### Record set
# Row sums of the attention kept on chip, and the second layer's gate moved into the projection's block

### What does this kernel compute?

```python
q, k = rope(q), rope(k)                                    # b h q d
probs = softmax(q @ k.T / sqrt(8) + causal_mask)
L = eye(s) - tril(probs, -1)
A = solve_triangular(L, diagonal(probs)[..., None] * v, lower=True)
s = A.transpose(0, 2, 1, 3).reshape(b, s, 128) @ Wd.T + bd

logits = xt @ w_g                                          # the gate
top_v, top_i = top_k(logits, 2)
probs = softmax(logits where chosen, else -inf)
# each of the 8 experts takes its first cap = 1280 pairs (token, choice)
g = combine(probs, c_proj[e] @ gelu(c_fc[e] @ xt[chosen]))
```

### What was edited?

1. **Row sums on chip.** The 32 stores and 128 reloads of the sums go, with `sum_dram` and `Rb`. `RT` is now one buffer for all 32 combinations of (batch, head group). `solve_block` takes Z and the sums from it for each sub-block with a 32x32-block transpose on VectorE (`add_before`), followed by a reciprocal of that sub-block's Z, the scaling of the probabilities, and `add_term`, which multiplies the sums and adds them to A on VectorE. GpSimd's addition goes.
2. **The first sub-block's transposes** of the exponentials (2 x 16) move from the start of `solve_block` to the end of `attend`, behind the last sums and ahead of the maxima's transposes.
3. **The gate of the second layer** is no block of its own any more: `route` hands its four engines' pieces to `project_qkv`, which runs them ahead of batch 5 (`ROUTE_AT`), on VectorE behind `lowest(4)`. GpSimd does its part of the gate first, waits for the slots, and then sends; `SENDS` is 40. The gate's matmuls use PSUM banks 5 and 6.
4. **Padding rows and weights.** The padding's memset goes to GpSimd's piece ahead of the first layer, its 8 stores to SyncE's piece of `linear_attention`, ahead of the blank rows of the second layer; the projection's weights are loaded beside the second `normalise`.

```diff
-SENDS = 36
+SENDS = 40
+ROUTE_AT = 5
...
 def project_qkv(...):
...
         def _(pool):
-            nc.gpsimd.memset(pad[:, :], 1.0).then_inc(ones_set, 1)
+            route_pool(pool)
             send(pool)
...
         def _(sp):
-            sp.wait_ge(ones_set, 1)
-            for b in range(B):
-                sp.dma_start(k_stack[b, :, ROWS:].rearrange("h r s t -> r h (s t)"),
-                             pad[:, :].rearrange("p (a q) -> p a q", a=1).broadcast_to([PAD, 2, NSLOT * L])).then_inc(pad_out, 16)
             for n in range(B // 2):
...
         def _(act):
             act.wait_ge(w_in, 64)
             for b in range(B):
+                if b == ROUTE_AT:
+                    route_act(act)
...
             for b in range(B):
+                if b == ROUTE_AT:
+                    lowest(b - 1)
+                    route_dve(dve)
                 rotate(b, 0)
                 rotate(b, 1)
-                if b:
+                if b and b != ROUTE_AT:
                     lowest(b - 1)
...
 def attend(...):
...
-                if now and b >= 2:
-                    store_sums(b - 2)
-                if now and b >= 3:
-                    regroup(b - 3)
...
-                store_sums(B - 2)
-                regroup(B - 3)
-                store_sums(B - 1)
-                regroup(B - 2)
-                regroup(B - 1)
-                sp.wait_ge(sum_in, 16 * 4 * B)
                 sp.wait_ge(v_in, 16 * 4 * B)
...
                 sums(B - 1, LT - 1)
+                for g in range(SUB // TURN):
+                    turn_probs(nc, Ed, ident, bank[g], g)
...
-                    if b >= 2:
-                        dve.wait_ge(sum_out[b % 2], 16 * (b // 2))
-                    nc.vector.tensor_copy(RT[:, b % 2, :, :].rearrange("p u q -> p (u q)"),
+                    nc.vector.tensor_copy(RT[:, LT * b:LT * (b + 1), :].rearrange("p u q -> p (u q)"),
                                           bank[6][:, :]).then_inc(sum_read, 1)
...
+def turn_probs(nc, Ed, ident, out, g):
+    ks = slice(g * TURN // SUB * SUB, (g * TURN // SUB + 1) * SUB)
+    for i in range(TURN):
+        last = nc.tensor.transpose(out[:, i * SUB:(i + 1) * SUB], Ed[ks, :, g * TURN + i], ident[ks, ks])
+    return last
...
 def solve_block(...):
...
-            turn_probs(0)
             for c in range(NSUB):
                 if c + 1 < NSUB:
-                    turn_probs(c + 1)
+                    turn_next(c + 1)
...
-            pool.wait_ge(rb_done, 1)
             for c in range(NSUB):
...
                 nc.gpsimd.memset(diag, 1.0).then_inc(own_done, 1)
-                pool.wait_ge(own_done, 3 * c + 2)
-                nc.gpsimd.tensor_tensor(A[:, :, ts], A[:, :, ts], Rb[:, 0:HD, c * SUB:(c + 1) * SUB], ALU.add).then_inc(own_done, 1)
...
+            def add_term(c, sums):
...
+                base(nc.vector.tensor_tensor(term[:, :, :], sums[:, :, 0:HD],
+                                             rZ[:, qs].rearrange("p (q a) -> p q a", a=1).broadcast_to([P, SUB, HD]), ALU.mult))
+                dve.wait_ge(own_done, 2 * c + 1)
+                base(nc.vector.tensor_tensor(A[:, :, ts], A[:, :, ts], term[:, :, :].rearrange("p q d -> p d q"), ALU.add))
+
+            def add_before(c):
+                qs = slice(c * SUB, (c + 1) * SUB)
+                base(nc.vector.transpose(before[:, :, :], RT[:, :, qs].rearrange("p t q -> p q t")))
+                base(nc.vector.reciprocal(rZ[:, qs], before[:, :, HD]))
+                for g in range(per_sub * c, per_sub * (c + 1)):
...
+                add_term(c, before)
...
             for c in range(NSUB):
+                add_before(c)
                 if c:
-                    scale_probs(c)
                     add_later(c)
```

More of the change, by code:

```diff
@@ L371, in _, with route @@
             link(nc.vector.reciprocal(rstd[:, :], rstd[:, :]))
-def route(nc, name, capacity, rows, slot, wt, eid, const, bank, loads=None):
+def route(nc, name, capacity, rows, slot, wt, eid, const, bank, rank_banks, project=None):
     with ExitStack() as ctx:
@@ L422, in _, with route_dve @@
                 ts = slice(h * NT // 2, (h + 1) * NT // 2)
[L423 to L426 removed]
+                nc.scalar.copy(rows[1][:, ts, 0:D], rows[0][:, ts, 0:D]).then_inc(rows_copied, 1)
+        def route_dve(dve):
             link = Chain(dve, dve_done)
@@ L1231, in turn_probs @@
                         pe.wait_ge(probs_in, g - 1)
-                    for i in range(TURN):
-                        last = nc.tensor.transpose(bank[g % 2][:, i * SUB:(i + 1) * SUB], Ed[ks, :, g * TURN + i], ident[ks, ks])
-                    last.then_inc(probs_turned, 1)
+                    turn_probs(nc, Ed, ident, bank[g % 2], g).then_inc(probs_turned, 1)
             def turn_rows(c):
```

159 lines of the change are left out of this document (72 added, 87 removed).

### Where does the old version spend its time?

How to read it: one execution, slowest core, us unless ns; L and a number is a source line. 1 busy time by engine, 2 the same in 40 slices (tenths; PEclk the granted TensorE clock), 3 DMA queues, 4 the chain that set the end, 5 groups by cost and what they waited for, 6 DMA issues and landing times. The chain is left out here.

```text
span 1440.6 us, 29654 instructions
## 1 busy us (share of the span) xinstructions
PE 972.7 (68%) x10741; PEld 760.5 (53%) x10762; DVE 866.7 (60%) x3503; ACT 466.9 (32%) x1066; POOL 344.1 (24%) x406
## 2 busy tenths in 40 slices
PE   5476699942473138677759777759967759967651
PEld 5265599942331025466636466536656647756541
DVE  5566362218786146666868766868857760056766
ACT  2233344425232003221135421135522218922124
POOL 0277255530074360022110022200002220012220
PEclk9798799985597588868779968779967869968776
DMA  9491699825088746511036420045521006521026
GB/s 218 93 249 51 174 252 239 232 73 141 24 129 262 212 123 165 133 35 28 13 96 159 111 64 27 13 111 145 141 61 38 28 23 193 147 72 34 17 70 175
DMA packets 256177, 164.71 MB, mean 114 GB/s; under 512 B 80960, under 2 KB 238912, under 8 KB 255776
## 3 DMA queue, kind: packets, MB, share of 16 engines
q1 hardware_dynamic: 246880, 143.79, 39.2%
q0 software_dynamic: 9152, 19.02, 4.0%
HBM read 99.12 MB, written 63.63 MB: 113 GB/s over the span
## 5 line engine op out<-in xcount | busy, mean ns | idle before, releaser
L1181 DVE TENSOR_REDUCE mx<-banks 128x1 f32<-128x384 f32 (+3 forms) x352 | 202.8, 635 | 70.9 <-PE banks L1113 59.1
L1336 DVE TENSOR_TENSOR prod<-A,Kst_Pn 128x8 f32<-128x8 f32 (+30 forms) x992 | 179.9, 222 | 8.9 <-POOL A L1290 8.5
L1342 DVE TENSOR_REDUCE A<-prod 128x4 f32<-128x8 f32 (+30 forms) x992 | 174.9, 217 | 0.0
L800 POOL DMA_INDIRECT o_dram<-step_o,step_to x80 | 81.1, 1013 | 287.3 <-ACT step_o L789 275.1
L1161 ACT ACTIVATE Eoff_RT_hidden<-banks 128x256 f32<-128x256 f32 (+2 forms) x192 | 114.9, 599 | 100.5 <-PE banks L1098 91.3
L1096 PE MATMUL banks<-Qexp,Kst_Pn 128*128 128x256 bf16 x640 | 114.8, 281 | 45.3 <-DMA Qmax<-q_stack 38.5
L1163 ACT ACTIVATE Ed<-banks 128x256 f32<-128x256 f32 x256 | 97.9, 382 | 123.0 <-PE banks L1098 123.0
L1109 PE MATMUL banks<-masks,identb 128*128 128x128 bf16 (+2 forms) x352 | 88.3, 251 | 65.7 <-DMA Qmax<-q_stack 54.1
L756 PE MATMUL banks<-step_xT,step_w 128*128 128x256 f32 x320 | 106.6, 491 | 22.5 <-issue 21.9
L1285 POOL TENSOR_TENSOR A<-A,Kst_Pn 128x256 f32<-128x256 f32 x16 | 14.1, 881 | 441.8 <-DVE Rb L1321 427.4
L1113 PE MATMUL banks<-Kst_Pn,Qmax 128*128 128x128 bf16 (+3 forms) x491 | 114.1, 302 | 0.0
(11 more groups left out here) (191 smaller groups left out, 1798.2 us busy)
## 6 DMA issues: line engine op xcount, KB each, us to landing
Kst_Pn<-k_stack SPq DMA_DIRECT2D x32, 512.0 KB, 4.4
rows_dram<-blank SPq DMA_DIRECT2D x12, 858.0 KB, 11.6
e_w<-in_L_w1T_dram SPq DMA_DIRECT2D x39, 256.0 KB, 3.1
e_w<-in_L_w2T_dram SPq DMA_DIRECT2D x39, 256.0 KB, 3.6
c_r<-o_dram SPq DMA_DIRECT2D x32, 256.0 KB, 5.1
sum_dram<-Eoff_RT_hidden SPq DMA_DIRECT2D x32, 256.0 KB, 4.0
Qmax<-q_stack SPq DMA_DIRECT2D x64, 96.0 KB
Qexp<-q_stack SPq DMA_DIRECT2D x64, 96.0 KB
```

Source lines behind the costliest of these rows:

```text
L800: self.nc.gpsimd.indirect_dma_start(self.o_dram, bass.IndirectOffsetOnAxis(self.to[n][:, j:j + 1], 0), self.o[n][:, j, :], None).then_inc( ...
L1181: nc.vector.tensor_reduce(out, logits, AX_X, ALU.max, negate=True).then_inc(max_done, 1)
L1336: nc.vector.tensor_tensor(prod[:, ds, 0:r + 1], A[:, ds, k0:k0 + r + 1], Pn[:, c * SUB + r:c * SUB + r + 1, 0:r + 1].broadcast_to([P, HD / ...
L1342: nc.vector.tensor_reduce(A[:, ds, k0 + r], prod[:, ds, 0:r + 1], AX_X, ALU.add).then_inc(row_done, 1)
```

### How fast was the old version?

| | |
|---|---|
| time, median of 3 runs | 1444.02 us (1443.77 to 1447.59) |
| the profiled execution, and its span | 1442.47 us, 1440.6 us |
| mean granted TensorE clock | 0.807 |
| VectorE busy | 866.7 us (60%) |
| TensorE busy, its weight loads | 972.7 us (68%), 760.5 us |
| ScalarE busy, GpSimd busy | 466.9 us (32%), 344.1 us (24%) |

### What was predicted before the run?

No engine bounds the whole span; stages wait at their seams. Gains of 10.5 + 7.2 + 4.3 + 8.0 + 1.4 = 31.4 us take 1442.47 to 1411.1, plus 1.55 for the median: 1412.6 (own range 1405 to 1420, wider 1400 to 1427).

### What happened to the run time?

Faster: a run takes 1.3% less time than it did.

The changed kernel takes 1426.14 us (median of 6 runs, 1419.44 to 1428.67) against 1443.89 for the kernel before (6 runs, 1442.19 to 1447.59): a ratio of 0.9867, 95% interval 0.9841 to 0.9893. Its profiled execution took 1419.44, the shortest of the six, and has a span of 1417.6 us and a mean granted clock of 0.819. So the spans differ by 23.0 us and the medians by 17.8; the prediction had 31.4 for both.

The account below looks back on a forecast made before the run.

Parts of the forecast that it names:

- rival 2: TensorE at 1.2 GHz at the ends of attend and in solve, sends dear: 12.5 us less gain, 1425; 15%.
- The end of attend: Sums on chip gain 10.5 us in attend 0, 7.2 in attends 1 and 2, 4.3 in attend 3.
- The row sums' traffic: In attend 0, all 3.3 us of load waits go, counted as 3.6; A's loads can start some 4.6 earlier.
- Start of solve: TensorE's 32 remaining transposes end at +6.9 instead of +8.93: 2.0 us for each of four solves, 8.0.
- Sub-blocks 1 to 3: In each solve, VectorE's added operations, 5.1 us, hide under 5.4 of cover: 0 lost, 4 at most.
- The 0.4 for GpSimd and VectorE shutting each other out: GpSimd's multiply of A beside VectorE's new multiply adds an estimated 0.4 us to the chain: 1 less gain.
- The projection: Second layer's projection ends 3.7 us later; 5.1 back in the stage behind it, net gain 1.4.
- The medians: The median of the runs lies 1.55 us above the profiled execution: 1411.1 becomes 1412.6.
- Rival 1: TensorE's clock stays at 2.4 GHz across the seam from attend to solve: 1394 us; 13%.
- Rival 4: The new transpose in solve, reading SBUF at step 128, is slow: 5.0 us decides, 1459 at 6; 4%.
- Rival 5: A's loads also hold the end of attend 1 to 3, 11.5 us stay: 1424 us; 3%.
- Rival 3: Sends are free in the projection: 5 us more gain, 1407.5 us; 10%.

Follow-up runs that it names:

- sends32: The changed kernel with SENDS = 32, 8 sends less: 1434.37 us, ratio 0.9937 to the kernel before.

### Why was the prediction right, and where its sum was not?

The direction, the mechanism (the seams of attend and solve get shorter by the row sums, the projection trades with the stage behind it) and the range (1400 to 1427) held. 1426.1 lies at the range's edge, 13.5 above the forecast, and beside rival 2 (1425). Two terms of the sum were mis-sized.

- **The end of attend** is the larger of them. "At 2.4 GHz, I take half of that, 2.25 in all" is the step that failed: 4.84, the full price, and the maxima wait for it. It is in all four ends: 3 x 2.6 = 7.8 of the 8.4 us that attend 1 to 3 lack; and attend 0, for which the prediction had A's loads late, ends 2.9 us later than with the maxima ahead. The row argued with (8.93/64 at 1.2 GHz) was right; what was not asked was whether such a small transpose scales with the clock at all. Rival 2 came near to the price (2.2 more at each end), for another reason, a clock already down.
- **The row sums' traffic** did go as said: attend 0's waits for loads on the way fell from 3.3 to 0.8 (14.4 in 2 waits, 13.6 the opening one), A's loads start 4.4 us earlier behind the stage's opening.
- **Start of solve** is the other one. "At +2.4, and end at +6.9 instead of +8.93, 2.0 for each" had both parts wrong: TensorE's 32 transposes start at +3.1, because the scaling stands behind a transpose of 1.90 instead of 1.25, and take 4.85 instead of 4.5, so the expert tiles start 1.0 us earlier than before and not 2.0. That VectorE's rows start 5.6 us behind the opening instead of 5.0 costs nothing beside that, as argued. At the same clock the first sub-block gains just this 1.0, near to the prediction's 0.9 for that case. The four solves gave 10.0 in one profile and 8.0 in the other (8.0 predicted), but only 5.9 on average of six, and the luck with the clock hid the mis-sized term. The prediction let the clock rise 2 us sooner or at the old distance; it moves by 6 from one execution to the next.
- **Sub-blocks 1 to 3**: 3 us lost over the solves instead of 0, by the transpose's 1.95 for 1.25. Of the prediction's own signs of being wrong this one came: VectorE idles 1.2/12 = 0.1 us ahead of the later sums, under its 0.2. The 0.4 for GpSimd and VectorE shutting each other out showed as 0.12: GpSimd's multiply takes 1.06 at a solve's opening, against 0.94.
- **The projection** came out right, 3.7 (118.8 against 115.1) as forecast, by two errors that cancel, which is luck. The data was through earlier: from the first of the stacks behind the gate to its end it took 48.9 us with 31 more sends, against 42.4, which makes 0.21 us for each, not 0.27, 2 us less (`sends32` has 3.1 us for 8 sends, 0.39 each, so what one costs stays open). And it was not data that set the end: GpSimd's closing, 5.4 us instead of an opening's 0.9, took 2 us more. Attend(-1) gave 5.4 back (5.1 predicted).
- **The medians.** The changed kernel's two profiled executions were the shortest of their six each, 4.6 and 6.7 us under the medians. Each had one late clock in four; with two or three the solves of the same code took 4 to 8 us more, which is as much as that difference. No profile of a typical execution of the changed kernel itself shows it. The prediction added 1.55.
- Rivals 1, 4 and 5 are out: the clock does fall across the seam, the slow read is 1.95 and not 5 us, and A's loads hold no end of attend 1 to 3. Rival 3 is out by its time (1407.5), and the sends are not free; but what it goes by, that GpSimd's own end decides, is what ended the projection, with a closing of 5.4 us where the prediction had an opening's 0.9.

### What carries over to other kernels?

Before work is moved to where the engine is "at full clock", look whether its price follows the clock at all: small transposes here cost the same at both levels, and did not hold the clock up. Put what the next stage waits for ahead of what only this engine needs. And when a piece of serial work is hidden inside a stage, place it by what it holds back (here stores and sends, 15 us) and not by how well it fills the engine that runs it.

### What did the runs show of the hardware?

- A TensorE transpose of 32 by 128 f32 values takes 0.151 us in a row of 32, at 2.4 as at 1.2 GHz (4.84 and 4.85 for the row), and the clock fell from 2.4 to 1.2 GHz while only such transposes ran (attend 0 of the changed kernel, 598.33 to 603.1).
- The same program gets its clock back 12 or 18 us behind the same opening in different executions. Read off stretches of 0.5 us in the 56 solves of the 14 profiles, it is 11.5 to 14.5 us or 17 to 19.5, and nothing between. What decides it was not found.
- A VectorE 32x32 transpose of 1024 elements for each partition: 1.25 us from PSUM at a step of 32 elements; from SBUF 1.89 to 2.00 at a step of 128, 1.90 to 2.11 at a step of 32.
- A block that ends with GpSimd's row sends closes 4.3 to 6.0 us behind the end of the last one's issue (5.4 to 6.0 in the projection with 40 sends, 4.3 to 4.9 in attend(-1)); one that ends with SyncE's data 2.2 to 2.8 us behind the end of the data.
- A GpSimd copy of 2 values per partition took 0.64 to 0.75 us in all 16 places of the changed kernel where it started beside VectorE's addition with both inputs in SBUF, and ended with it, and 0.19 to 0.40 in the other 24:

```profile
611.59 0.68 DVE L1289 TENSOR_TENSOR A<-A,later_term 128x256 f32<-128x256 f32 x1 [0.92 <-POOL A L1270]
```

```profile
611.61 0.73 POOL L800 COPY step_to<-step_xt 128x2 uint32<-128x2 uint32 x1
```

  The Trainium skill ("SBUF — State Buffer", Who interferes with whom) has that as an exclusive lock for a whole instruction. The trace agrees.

### To do
Check each line of the records for the string "groups" and state how many lines contain it. Give only the number.

### Reply to the exercise
2